10. Het mondstuk/>
10.3 De onderdelen
De ring met zijn beide randen bepaalt het comfort voor de lippen van het moderne mondstuk. Een dikkere rand biedt meer comfort, maar is minder flexibel voor de amplitude van de lipuiteinden. De cup is na de keelholte en mondholte een derde luchtbuffer. In de Middeleeuwen had men niet meer dan een ronde kelk ter beschikking. Daarna is de cup gemodificeerd. Het verloop van de cup is bepalend voor de luchtsnelheid. Is de cup vlak, dan is er een hoge druk en verlaat de lucht moeilijker het mondstuk. Is de cup diep en rond, dan verlaat de lucht makkelijker het mondstuk. Is de cup echt conisch, direct taps naar nauw toelopend, dan verlaat de lucht gemakkelijk het mondstuk, wat voor een bugel en in mindere mate voor een cornet van belang is.
De double cup is een mondstuk met in feite twee cups achter elkaar. De overgangsrand geeft een extra versnelling aan de luchtmoleculen en wordt vaak toegepast voor het hogere, schrille werk. Louis Armstrong imitators gebruiken dit soort mondstukken vaak voor het beroemde L.A. in zijn toon.

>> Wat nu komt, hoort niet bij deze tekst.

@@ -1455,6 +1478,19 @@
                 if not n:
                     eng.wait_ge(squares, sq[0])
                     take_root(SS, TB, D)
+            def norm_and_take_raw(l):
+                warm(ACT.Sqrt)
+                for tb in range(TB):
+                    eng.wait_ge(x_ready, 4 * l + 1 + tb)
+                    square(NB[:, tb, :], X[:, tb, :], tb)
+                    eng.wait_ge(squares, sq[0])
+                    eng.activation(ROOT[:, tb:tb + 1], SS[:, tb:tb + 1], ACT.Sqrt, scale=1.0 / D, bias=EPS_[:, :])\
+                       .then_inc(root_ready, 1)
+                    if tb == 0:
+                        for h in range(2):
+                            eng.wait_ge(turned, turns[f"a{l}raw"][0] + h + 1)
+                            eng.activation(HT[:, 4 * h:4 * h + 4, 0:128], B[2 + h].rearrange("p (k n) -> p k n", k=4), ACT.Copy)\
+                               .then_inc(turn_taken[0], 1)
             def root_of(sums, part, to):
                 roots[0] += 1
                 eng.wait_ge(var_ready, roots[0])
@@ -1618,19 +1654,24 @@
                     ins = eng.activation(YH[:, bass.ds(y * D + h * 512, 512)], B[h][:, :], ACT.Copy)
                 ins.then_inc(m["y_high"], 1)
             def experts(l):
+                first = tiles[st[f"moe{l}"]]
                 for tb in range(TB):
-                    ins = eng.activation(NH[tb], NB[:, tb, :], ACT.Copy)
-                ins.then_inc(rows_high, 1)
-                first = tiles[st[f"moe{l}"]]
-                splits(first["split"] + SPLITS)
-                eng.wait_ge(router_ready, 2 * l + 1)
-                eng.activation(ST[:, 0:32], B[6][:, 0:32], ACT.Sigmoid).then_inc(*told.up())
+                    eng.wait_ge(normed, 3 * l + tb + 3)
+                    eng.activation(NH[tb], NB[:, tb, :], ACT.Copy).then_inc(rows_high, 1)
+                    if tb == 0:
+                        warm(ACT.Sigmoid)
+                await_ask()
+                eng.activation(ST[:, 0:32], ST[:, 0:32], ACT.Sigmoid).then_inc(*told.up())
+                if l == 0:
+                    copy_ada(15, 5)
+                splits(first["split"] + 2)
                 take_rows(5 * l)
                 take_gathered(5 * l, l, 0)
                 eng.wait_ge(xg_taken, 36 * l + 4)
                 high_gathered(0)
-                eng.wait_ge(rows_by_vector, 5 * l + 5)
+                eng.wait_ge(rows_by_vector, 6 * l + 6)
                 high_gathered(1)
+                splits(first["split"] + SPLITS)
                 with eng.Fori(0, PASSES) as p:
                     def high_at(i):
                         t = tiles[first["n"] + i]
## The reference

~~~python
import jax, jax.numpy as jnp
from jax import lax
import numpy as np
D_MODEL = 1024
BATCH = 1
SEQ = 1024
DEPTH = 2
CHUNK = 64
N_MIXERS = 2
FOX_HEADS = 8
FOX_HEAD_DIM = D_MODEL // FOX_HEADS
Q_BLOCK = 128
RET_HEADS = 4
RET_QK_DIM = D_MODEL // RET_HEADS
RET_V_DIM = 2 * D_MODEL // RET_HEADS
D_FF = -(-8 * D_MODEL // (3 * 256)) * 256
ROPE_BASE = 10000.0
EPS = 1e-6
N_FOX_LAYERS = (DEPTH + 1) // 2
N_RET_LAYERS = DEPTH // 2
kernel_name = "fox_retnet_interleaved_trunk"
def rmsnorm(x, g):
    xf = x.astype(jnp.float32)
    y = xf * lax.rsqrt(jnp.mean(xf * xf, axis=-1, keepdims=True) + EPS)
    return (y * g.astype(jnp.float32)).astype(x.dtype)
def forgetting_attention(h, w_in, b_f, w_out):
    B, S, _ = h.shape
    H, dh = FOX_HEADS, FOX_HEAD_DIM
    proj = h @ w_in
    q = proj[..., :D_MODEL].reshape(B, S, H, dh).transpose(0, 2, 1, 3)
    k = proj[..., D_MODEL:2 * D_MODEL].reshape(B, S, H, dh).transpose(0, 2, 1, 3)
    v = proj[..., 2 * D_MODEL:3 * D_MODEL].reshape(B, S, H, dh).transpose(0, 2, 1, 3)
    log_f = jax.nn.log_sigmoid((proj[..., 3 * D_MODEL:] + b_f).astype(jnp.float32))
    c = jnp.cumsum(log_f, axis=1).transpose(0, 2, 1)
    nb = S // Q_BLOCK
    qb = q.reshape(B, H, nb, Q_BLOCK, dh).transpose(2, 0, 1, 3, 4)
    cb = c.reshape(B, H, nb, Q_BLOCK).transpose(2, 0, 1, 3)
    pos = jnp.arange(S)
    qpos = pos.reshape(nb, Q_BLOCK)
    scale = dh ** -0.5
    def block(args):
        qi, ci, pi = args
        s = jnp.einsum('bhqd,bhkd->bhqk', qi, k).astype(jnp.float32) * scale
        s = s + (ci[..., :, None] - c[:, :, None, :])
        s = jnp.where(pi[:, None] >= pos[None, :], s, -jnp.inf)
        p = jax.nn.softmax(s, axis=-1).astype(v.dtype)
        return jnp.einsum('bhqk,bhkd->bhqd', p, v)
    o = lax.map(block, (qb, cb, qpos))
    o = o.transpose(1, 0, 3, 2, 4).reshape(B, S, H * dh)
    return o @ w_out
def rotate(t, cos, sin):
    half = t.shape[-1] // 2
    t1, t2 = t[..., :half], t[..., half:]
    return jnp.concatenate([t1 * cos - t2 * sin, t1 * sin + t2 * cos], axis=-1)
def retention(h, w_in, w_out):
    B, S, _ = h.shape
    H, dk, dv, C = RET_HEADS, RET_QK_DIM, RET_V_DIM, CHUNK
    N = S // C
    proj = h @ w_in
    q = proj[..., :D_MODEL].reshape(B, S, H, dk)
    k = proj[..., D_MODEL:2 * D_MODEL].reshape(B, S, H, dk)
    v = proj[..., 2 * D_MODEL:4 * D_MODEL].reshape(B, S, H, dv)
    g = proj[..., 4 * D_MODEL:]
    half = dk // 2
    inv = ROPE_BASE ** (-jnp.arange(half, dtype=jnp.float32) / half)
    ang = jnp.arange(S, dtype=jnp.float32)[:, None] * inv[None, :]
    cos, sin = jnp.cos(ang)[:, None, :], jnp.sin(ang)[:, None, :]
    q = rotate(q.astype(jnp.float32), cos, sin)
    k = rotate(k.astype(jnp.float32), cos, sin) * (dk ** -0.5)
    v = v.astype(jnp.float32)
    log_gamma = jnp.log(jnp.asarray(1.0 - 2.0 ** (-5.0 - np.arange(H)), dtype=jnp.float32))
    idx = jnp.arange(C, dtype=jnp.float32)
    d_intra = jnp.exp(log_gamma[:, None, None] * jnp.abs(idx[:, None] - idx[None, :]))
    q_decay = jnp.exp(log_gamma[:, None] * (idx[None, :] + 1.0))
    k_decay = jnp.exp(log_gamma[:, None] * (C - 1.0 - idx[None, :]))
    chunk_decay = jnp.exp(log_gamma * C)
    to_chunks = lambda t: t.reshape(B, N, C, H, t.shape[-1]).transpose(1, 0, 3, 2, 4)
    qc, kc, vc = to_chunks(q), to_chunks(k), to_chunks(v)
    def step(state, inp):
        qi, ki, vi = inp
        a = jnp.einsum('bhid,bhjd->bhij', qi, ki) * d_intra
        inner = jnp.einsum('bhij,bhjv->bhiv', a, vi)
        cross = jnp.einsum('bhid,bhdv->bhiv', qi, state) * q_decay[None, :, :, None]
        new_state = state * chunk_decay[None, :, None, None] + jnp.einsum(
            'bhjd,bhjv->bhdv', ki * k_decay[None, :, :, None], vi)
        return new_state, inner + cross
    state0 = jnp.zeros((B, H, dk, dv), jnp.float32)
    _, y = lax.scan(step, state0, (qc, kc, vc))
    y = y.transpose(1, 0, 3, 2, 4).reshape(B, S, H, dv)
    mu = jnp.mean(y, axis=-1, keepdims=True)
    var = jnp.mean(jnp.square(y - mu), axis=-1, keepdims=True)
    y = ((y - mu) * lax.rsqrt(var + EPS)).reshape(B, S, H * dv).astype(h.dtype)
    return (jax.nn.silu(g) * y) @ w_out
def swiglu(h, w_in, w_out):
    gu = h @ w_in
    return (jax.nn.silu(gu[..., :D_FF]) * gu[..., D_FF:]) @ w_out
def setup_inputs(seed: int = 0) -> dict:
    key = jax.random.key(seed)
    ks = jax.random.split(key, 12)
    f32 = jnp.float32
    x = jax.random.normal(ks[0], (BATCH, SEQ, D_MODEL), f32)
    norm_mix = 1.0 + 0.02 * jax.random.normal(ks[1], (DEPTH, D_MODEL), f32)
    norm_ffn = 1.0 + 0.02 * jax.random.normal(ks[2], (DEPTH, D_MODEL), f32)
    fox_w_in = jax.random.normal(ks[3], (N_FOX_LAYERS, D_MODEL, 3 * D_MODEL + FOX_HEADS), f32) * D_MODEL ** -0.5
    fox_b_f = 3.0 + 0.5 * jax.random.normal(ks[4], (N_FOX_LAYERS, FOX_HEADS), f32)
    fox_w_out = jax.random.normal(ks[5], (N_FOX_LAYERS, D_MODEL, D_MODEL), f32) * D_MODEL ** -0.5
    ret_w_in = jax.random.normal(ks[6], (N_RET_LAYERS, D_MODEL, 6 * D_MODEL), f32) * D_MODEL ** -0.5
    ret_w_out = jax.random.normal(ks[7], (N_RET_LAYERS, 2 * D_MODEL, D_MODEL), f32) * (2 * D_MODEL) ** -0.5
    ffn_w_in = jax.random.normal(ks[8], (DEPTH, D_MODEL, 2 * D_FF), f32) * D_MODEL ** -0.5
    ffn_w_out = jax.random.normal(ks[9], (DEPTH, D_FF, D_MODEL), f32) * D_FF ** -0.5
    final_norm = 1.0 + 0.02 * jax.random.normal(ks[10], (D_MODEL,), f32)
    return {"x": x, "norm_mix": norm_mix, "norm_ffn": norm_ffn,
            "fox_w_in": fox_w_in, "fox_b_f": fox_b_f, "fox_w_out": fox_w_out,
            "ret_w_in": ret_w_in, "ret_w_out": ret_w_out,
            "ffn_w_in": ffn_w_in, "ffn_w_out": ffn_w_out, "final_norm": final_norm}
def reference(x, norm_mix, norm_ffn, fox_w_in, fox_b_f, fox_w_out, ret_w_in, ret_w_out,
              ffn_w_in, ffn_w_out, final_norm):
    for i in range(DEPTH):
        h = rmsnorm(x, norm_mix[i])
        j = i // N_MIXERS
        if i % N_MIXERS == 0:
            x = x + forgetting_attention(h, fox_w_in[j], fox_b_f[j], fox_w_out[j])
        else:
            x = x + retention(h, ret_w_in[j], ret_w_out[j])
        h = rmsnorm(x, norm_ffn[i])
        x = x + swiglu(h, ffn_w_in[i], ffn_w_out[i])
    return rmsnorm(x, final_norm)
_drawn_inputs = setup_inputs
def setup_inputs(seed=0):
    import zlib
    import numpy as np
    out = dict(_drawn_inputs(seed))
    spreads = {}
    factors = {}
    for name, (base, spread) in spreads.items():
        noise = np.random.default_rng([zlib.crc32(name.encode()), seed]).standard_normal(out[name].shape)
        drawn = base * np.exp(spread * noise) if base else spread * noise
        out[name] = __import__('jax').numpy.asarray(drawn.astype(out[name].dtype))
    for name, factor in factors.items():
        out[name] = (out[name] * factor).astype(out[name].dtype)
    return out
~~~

De boring, de doorgang naar de backbore, is mede bepalend voor de luchtdoorgang, de drukopbouw en het volume van de toon. Er zijn talloze combinaties mogelijk en iedereen moet zuiver individueel een keuze maken. Hoe meer variaties, hoe meer keuze en hoe gemakkelijker voor de blazer. Hoe scherper de breekhoekcoëfficient tussen cup en boring is, hoe scherper de toon zal worden als gevolg van het Bernouilli-effect.
De backbore is het uitgeboorde deel in de schacht. Hoe verder het uitgeboord is, hoe meer aanzuigende werking uit de cup van het mondstuk naar het instrument komt. Dit is geschikt voor mensen met veel lucht. Hier hoort een grotere, bredere klank bij.
Voor de uitgebreide fysica verwijs ik naar hoofdstuk 20 van Arthur H. Benade´s “Fundamentals of musical acoustics”. Uitgever is Dover Publications Inc., New York. ISBN 0/486/26484 X. In het hoofdstuk over fysica behandel ik de belangrijkste aspecten.